Sarcomere Shortening and Ca²⁺ Transients Measurements in Intact Ventricular Myocytes
Ventricular myocytes were isolated from KO and WT hearts as previously described.²⁰ Cells were incubated in the IonOptix solution (in mmol/L: 135 NaCl, 4.7 KCl, 0.6 KH₂PO₄, 0.6 Na₂HPO₄, 1.2 MgSO₄, 1.25 CaCl₂, 20 glucose, 10 Hepes, pH 7.46) containing 1 µmol/L Fura-2-AM for 20 minutes.

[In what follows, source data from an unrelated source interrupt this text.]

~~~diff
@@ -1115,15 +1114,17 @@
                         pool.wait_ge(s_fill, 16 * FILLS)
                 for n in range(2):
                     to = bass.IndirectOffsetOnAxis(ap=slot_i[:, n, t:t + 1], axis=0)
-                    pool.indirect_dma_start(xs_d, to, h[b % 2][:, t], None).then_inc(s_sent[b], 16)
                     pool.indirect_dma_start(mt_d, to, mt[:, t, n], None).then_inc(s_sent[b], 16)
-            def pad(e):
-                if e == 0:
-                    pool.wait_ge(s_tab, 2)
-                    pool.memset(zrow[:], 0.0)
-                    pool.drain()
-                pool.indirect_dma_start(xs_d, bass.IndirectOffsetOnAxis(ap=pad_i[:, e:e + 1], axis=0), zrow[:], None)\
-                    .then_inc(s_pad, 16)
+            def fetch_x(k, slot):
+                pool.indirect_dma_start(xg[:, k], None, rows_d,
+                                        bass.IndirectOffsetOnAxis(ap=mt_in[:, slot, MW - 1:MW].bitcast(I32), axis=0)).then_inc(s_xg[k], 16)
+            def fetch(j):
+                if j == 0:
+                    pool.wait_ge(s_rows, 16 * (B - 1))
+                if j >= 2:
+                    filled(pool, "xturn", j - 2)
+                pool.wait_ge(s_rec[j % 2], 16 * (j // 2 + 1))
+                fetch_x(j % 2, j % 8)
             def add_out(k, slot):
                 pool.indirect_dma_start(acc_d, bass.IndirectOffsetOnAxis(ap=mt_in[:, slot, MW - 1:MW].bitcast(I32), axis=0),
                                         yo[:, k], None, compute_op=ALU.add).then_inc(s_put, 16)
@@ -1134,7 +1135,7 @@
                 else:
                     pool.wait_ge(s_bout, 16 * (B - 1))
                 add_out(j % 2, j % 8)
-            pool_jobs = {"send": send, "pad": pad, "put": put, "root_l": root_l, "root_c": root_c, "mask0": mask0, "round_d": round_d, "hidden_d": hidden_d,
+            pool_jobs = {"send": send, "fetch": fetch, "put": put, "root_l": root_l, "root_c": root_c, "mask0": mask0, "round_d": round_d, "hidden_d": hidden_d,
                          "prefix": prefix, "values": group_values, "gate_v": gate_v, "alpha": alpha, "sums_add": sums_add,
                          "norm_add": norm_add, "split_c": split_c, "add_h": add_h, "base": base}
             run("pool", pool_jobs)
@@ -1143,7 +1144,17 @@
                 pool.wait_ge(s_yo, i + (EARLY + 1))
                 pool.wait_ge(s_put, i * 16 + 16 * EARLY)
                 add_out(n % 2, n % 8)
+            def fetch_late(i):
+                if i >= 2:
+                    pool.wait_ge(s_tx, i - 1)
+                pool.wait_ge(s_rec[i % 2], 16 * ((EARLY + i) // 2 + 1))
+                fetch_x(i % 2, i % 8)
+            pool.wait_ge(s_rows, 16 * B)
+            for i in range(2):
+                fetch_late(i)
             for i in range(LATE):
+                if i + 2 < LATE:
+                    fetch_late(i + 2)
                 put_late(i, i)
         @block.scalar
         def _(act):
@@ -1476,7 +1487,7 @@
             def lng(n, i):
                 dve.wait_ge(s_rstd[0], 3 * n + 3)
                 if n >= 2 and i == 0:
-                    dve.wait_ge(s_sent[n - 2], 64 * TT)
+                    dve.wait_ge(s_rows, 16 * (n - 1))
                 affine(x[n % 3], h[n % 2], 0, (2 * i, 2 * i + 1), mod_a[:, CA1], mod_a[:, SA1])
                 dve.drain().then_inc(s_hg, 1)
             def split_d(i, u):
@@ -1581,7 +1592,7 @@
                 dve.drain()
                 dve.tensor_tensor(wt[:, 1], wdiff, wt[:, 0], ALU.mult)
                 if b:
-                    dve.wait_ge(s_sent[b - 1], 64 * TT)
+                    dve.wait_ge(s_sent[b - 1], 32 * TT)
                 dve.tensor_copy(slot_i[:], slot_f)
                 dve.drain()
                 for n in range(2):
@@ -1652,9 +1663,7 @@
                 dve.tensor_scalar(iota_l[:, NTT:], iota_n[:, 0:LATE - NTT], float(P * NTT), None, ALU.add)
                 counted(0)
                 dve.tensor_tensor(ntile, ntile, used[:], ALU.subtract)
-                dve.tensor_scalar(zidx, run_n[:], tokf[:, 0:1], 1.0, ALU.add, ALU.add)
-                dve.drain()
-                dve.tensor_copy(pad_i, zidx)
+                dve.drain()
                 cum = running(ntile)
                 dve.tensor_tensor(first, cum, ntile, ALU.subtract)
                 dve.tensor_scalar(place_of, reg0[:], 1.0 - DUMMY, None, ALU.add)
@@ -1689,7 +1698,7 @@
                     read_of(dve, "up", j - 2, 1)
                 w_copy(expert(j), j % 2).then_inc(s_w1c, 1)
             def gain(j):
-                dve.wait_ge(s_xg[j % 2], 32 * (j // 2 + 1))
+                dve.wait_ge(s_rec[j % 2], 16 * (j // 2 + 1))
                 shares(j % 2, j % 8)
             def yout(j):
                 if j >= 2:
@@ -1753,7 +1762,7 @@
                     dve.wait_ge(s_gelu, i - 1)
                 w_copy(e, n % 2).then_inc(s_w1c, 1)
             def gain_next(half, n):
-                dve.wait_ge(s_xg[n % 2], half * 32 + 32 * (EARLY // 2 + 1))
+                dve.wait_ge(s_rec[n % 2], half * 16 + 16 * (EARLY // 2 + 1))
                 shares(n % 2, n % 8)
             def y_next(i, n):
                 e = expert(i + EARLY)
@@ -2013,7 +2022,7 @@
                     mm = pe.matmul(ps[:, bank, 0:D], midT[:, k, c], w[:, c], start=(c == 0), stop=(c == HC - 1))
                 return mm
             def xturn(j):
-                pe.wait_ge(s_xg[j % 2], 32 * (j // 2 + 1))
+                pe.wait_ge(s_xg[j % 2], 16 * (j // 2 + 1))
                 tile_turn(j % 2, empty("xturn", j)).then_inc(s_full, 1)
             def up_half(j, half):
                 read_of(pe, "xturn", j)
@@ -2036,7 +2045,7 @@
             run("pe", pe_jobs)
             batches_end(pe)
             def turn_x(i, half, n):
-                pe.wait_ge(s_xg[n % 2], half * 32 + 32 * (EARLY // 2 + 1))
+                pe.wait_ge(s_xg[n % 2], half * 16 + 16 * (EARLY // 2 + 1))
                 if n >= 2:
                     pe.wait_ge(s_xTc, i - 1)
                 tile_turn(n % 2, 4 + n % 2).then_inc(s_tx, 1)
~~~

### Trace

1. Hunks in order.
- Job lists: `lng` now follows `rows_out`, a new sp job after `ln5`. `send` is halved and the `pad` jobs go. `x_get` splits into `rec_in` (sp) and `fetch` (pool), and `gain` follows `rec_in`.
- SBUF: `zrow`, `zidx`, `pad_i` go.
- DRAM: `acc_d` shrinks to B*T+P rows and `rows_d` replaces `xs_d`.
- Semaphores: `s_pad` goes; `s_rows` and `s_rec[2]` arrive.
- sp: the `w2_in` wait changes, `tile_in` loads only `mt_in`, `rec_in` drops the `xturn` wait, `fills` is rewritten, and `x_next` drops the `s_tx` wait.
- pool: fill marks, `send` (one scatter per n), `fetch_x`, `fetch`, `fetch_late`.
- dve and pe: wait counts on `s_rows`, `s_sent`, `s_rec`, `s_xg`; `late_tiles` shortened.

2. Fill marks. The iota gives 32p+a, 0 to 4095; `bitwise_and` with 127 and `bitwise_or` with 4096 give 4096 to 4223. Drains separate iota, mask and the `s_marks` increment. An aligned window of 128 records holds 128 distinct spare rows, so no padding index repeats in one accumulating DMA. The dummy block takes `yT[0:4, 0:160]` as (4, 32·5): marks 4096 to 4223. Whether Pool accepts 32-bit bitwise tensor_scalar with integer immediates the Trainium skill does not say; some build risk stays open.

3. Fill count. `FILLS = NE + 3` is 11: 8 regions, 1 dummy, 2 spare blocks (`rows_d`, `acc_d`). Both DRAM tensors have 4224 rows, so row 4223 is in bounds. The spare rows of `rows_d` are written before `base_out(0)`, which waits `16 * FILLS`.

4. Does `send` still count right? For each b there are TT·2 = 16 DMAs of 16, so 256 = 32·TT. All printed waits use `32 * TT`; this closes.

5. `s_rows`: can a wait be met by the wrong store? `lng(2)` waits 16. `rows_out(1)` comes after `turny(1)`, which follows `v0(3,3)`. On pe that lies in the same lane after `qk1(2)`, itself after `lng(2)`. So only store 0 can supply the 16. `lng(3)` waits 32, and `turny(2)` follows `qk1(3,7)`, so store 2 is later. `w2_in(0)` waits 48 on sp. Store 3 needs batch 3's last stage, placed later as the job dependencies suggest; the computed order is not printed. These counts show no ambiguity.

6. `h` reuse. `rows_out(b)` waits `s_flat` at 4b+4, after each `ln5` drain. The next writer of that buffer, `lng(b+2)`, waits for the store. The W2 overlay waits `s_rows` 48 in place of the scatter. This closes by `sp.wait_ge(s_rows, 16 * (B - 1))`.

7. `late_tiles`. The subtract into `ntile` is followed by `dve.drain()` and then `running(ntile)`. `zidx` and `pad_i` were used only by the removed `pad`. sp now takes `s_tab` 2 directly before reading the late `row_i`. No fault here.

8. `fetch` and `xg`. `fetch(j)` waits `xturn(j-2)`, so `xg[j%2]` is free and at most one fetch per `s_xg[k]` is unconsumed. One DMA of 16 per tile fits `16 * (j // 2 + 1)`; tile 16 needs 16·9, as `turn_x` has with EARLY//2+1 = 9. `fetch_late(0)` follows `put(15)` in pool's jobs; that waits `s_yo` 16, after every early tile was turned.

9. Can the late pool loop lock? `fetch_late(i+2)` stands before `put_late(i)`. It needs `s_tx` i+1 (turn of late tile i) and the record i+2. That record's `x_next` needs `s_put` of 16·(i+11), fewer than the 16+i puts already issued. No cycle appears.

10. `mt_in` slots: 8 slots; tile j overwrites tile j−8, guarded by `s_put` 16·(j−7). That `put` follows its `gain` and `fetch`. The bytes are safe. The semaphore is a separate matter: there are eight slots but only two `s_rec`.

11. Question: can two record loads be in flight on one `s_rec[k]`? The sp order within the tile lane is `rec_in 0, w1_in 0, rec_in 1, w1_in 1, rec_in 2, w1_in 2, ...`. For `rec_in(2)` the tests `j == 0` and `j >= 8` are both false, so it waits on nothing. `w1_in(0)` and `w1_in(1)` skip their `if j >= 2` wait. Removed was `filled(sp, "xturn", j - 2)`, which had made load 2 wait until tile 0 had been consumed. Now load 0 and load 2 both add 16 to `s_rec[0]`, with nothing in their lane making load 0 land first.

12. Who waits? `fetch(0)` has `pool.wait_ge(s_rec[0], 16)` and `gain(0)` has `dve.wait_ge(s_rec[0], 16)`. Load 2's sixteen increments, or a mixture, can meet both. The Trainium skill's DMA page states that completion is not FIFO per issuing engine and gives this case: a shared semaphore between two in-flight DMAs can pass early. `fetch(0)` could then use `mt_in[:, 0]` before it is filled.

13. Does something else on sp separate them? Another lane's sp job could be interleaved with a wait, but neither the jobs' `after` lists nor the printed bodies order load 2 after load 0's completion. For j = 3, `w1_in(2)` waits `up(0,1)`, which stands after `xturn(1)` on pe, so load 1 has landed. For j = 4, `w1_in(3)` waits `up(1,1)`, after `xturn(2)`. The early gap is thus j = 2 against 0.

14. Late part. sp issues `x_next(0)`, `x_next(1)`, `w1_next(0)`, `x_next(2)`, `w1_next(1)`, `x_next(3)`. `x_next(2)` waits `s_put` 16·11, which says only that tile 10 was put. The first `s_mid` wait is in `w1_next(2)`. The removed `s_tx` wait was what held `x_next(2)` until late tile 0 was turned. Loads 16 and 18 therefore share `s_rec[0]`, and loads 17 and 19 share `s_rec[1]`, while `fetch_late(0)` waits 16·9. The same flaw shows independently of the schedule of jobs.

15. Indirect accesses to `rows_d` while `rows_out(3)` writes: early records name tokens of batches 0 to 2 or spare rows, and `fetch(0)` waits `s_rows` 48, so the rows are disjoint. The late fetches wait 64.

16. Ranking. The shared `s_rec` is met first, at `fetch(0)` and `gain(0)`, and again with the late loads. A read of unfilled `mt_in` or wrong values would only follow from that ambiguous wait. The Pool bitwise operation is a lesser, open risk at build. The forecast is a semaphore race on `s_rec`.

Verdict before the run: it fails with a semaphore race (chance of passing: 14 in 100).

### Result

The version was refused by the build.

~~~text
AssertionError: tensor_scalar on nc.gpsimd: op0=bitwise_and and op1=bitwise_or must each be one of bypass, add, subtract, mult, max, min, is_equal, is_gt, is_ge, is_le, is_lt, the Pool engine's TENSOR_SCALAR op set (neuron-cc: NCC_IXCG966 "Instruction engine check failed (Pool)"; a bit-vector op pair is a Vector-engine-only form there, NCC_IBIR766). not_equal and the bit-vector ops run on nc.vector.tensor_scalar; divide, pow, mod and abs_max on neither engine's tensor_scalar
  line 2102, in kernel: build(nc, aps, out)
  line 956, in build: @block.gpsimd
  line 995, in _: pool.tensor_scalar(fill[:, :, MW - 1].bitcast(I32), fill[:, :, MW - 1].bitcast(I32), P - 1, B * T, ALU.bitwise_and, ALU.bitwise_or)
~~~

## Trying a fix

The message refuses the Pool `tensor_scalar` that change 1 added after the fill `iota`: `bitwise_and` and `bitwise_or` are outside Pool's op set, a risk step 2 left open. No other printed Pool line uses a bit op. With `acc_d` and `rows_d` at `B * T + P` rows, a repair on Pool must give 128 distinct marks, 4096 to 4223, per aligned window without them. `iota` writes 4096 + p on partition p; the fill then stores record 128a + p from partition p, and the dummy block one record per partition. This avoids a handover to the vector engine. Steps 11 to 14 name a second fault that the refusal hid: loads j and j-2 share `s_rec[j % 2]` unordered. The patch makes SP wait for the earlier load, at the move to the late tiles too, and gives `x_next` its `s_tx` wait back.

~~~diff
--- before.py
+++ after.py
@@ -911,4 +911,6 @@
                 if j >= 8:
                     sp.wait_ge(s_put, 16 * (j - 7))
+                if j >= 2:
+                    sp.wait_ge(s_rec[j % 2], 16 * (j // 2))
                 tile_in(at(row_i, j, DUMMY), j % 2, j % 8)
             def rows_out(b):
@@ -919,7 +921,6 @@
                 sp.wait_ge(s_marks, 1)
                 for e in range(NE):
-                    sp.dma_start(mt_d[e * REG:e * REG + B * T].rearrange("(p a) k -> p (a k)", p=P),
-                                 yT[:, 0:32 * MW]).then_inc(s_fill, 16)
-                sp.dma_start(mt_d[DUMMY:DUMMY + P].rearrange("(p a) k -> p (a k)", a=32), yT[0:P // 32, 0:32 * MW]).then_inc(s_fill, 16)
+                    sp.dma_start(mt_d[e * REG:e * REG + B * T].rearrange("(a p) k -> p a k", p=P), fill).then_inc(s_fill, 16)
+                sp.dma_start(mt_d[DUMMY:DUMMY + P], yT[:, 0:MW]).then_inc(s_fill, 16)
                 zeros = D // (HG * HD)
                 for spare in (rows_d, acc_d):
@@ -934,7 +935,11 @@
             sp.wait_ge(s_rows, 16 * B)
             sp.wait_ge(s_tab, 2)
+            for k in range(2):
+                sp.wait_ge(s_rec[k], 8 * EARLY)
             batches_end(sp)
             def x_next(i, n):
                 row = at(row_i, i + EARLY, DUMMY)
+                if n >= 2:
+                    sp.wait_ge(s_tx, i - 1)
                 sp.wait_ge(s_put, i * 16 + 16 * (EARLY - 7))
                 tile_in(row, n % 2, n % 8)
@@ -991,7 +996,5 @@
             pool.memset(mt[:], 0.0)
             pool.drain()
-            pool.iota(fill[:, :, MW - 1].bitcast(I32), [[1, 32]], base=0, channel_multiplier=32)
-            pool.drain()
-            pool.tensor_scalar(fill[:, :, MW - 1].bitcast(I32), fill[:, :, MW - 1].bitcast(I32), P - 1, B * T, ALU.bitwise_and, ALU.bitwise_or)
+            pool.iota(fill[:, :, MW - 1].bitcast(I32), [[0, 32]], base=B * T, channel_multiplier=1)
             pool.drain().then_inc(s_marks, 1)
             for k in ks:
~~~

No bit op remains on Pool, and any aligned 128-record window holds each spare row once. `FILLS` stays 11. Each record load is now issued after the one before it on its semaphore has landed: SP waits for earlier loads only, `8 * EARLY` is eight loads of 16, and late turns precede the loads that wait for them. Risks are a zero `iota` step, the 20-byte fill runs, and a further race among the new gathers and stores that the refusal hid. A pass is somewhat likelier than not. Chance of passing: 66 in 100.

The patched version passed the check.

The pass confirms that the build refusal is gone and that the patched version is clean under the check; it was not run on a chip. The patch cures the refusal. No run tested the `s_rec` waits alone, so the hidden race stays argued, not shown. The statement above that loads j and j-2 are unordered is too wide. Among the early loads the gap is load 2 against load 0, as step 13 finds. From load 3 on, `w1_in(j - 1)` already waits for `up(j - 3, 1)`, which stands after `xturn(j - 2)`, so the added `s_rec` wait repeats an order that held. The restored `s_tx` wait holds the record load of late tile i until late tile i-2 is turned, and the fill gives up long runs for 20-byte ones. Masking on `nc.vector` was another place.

Sarcomere shortening and Ca²⁺ transients of intact myocytes were simultaneously assessed on field stimulation (1 Hz with 4 ms duration, 10 V) using a video-based sarcomere length (SL) detection system (IonOptix Corporation) at room temperature. Cells were alternatively excited at 340 and 380 nm with 510 nm emissions using the hyper-switch dual excitation light source. The F340/F380 ratio was used as an index of cytosolic Ca²⁺ concentration.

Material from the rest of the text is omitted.